字幕翻訳家である戸田奈津子さんが、50周年のインタビューで、「“安堵”と訳したら、若い観客には難しいから“安心”に変えて欲しいと配給会社から言われた」と述べ、言葉が軽んじられる風潮に懸念を示していた。
8月1日の集会で、講師の北村小夜さんが、自著の本の制作過程で編集者との間で交わされた、若い世代に伝えるための注釈についてのやり取りを紹介。編集者が絶対必要と主張したのが、「撃ちてし止まん」だった。あの時代を生きた者たちにとって、その言葉は巷に溢れ呪文のように渦巻き、人々を戦争という狂気へと駆り立てた。敗戦から75年。その言葉は今や注釈を必要とする。
私はこの夏、この「撃ちてし止まん」という言葉が、戦争の記憶として刻まれた美術作品に出会った。
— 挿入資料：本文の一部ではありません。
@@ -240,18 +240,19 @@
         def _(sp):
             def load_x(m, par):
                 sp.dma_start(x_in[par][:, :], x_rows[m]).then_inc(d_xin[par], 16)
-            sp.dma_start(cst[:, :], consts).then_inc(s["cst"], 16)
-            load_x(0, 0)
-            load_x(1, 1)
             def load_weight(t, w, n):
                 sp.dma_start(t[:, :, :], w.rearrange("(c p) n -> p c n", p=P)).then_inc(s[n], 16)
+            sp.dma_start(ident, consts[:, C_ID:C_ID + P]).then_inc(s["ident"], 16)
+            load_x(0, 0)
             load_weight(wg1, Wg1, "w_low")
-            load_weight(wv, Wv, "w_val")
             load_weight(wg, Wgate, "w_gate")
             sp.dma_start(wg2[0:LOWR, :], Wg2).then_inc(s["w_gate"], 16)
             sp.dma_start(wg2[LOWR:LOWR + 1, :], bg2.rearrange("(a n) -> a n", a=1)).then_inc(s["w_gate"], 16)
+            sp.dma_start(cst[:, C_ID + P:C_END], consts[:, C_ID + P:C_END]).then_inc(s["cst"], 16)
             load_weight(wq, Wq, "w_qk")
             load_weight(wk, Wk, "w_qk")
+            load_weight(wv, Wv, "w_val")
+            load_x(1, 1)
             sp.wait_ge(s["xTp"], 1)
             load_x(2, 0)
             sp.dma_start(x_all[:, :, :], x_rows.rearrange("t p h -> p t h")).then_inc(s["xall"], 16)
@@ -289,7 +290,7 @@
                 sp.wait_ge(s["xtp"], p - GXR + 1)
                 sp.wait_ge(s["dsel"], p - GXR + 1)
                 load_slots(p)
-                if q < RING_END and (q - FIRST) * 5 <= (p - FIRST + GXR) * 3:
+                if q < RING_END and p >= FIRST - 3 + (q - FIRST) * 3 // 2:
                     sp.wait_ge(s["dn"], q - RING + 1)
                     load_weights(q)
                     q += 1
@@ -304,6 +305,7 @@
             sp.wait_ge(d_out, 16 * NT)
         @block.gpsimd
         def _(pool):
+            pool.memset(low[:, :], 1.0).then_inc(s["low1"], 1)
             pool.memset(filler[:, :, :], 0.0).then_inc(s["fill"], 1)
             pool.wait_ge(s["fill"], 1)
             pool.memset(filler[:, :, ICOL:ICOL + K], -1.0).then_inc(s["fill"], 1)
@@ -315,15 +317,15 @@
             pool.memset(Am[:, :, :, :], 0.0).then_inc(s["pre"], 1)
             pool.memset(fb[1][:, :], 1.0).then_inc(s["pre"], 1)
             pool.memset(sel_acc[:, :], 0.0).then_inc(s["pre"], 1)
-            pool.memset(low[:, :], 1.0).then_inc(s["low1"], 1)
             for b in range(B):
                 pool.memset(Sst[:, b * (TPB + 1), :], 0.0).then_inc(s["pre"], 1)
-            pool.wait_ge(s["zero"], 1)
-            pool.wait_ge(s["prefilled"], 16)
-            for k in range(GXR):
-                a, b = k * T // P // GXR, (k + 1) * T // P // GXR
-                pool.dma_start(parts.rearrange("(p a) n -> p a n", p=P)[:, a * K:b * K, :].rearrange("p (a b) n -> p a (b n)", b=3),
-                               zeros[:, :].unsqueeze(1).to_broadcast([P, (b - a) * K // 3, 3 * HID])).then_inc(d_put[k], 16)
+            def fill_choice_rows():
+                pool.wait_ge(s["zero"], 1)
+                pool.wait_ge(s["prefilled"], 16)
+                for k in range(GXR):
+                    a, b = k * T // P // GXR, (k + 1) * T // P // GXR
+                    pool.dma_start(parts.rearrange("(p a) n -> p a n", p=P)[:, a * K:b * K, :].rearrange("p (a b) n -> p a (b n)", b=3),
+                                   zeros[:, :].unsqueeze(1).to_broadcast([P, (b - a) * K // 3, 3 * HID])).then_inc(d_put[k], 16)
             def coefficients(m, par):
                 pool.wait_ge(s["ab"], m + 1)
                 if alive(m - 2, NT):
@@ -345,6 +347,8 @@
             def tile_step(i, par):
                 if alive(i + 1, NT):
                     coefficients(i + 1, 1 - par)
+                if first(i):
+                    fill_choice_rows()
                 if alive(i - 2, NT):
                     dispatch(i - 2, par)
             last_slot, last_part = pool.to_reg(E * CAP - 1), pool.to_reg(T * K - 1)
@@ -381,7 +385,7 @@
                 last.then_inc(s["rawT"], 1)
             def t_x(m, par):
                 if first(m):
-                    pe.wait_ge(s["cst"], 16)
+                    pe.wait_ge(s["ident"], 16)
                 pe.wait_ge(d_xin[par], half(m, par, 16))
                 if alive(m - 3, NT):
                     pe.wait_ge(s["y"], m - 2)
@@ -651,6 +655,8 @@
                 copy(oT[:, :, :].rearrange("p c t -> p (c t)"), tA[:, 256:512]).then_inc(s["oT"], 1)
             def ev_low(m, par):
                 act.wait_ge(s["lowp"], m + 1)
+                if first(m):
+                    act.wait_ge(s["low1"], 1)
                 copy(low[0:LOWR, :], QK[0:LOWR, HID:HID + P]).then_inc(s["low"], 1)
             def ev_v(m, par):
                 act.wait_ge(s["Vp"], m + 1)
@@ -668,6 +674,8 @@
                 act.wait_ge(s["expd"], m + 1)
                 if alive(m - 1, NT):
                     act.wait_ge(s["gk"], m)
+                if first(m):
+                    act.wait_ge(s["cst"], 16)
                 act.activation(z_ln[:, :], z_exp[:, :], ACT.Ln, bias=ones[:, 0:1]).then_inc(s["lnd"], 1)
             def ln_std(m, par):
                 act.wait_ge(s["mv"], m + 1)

東京都現代美術館で9月27日まで開催されている「いまーかつて 複数のパースペクティブ」展の岡本信治郎による「ころがるさくら・東京大空襲」である。1933年生まれ、70代で取り組んだパノラマ。リズムが聞こえてきそうなポップな作品。おどろおどろしさは微塵もない。けれどもそこには、天皇、詔勅、南京大虐殺、アウシュビッツなどの文字がびっしりと並ぶ。羅列された文字はアジア太平洋戦争の記憶を呼びさます。若い人たちの姿が多い。彼らはこの作品をどのように受け止めているのだろう。
浜田知明、鈴木賢二。敗戦直後から十年間上野の地下道に眠る人々をデッサンした佐藤照雄の「地下道の眠り」らは私を引きつける。藤田嗣治の「千人針」も展示。
会場は1階、2階にまたがる。お時間あればおすすめです。